TASK PROMPT => Keeping every line intact, repeat the data word for word.
----- STUDY MATERIAL -----
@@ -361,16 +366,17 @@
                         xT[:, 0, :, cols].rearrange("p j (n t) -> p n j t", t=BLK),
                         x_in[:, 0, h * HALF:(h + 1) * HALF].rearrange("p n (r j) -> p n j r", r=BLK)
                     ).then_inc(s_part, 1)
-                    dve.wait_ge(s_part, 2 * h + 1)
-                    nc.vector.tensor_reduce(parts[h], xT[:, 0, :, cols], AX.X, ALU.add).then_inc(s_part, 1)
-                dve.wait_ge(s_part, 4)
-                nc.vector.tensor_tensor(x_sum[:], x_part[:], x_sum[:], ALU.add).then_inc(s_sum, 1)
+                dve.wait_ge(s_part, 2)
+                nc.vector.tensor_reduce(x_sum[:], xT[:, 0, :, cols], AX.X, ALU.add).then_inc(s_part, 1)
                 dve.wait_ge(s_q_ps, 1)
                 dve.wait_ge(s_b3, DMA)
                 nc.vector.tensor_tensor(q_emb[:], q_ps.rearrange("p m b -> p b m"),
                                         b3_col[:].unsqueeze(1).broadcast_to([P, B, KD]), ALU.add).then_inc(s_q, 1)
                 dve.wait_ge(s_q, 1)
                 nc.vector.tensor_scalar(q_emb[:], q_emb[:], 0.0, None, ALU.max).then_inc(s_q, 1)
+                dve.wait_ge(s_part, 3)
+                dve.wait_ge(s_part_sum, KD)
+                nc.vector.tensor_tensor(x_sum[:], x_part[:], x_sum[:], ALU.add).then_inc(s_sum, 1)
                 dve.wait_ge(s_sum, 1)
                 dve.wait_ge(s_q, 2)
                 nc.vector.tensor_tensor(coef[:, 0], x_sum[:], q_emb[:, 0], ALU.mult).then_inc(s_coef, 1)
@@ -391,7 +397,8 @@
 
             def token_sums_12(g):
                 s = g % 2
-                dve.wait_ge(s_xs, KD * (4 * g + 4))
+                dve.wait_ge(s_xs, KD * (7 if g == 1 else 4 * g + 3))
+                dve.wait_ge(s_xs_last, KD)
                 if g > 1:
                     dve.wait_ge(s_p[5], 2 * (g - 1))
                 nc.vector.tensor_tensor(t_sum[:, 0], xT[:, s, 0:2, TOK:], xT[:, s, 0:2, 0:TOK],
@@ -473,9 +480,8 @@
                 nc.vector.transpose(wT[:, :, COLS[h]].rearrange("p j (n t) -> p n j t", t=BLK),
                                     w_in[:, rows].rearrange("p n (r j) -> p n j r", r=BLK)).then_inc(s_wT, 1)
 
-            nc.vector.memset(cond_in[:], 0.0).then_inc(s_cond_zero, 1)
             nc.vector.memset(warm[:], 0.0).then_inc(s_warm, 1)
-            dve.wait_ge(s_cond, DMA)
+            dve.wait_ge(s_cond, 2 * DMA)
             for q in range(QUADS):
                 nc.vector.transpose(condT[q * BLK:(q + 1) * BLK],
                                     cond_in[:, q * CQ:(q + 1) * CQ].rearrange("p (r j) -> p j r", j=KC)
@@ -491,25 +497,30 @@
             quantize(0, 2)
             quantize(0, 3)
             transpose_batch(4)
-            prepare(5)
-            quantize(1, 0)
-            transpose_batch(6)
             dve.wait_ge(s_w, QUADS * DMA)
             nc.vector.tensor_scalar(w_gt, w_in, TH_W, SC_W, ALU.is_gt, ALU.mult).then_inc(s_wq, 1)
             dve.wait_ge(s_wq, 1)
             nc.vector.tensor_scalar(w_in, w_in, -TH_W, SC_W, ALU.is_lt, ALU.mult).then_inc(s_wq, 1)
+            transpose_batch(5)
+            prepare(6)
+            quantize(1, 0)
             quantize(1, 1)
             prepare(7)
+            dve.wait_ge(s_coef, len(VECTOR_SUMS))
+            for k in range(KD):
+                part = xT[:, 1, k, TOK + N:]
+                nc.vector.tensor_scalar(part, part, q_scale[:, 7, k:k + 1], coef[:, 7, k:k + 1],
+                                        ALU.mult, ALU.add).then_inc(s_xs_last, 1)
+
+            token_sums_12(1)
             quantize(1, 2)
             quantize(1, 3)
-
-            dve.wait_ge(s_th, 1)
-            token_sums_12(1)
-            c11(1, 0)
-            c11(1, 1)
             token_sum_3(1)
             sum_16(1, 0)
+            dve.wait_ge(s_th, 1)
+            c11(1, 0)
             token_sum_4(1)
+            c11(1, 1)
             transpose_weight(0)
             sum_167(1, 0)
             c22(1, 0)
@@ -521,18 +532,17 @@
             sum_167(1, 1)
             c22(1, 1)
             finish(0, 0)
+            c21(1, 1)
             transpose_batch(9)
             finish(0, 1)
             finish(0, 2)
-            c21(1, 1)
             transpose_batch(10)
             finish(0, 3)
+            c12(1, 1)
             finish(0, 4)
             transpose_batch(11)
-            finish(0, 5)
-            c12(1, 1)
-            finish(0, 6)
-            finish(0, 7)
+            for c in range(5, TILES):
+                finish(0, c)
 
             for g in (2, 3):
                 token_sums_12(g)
-----
TASK OUTPUT =>
@@ -361,16 +366,17 @@
                         xT[:, 0, :, cols].rearrange("p j (n t) -> p n j t", t=BLK),
                         x_in[:, 0, h * HALF:(h + 1) * HALF].rearrange("p n (r j) -> p n j r", r=BLK)
                     ).then_inc(s_part, 1)
-                    dve.wait_ge(s_part, 2 * h + 1)
-                    nc.vector.tensor_reduce(parts[h], xT[:, 0, :, cols], AX.X, ALU.add).then_inc(s_part, 1)
-                dve.wait_ge(s_part, 4)
-                nc.vector.tensor_tensor(x_sum[:], x_part[:], x_sum[:], ALU.add).then_inc(s_sum, 1)
+                dve.wait_ge(s_part, 2)
+                nc.vector.tensor_reduce(x_sum[:], xT[:, 0, :, cols], AX.X, ALU.add).then_inc(s_part, 1)
                 dve.wait_ge(s_q_ps, 1)
                 dve.wait_ge(s_b3, DMA)
                 nc.vector.tensor_tensor(q_emb[:], q_ps.rearrange("p m b -> p b m"),
                                         b3_col[:].unsqueeze(1).broadcast_to([P, B, KD]), ALU.add).then_inc(s_q, 1)
                 dve.wait_ge(s_q, 1)
                 nc.vector.tensor_scalar(q_emb[:], q_emb[:], 0.0, None, ALU.max).then_inc(s_q, 1)
+                dve.wait_ge(s_part, 3)
+                dve.wait_ge(s_part_sum, KD)
+                nc.vector.tensor_tensor(x_sum[:], x_part[:], x_sum[:], ALU.add).then_inc(s_sum, 1)
                 dve.wait_ge(s_sum, 1)
                 dve.wait_ge(s_q, 2)
                 nc.vector.tensor_tensor(coef[:, 0], x_sum[:], q_emb[:, 0], ALU.mult).then_inc(s_coef, 1)
@@ -391,7 +397,8 @@
 
             def token_sums_12(g):
                 s = g % 2
-                dve.wait_ge(s_xs, KD * (4 * g + 4))
+                dve.wait_ge(s_xs, KD * (7 if g == 1 else 4 * g + 3))
+                dve.wait_ge(s_xs_last, KD)
                 if g > 1:
                     dve.wait_ge(s_p[5], 2 * (g - 1))
                 nc.vector.tensor_tensor(t_sum[:, 0], xT[:, s, 0:2, TOK:], xT[:, s, 0:2, 0:TOK],
@@ -473,9 +480,8 @@
                 nc.vector.transpose(wT[:, :, COLS[h]].rearrange("p j (n t) -> p n j t", t=BLK),
                                     w_in[:, rows].rearrange("p n (r j) -> p n j r", r=BLK)).then_inc(s_wT, 1)
 
-            nc.vector.memset(cond_in[:], 0.0).then_inc(s_cond_zero, 1)
             nc.vector.memset(warm[:], 0.0).then_inc(s_warm, 1)
-            dve.wait_ge(s_cond, DMA)
+            dve.wait_ge(s_cond, 2 * DMA)
             for q in range(QUADS):
                 nc.vector.transpose(condT[q * BLK:(q + 1) * BLK],
                                     cond_in[:, q * CQ:(q + 1) * CQ].rearrange("p (r j) -> p j r", j=KC)
@@ -491,25 +497,30 @@
             quantize(0, 2)
             quantize(0, 3)
             transpose_batch(4)
-            prepare(5)
-            quantize(1, 0)
-            transpose_batch(6)
             dve.wait_ge(s_w, QUADS * DMA)
             nc.vector.tensor_scalar(w_gt, w_in, TH_W, SC_W, ALU.is_gt, ALU.mult).then_inc(s_wq, 1)
             dve.wait_ge(s_wq, 1)
             nc.vector.tensor_scalar(w_in, w_in, -TH_W, SC_W, ALU.is_lt, ALU.mult).then_inc(s_wq, 1)
+            transpose_batch(5)
+            prepare(6)
+            quantize(1, 0)
             quantize(1, 1)
             prepare(7)
+            dve.wait_ge(s_coef, len(VECTOR_SUMS))
+            for k in range(KD):
+                part = xT[:, 1, k, TOK + N:]
+                nc.vector.tensor_scalar(part, part, q_scale[:, 7, k:k + 1], coef[:, 7, k:k + 1],
+                                        ALU.mult, ALU.add).then_inc(s_xs_last, 1)
+
+            token_sums_12(1)
             quantize(1, 2)
             quantize(1, 3)
-
-            dve.wait_ge(s_th, 1)
-            token_sums_12(1)
-            c11(1, 0)
-            c11(1, 1)
             token_sum_3(1)
             sum_16(1, 0)
+            dve.wait_ge(s_th, 1)
+            c11(1, 0)
             token_sum_4(1)
+            c11(1, 1)
             transpose_weight(0)
             sum_167(1, 0)
             c22(1, 0)
@@ -521,18 +532,17 @@
             sum_167(1, 1)
             c22(1, 1)
             finish(0, 0)
+            c21(1, 1)
             transpose_batch(9)
             finish(0, 1)
             finish(0, 2)
-            c21(1, 1)
             transpose_batch(10)
             finish(0, 3)
+            c12(1, 1)
             finish(0, 4)
             transpose_batch(11)
-            finish(0, 5)
-            c12(1, 1)
-            finish(0, 6)
-            finish(0, 7)
+            for c in range(5, TILES):
+                finish(0, c)
 
             for g in (2, 3):
                 token_sums_12(g)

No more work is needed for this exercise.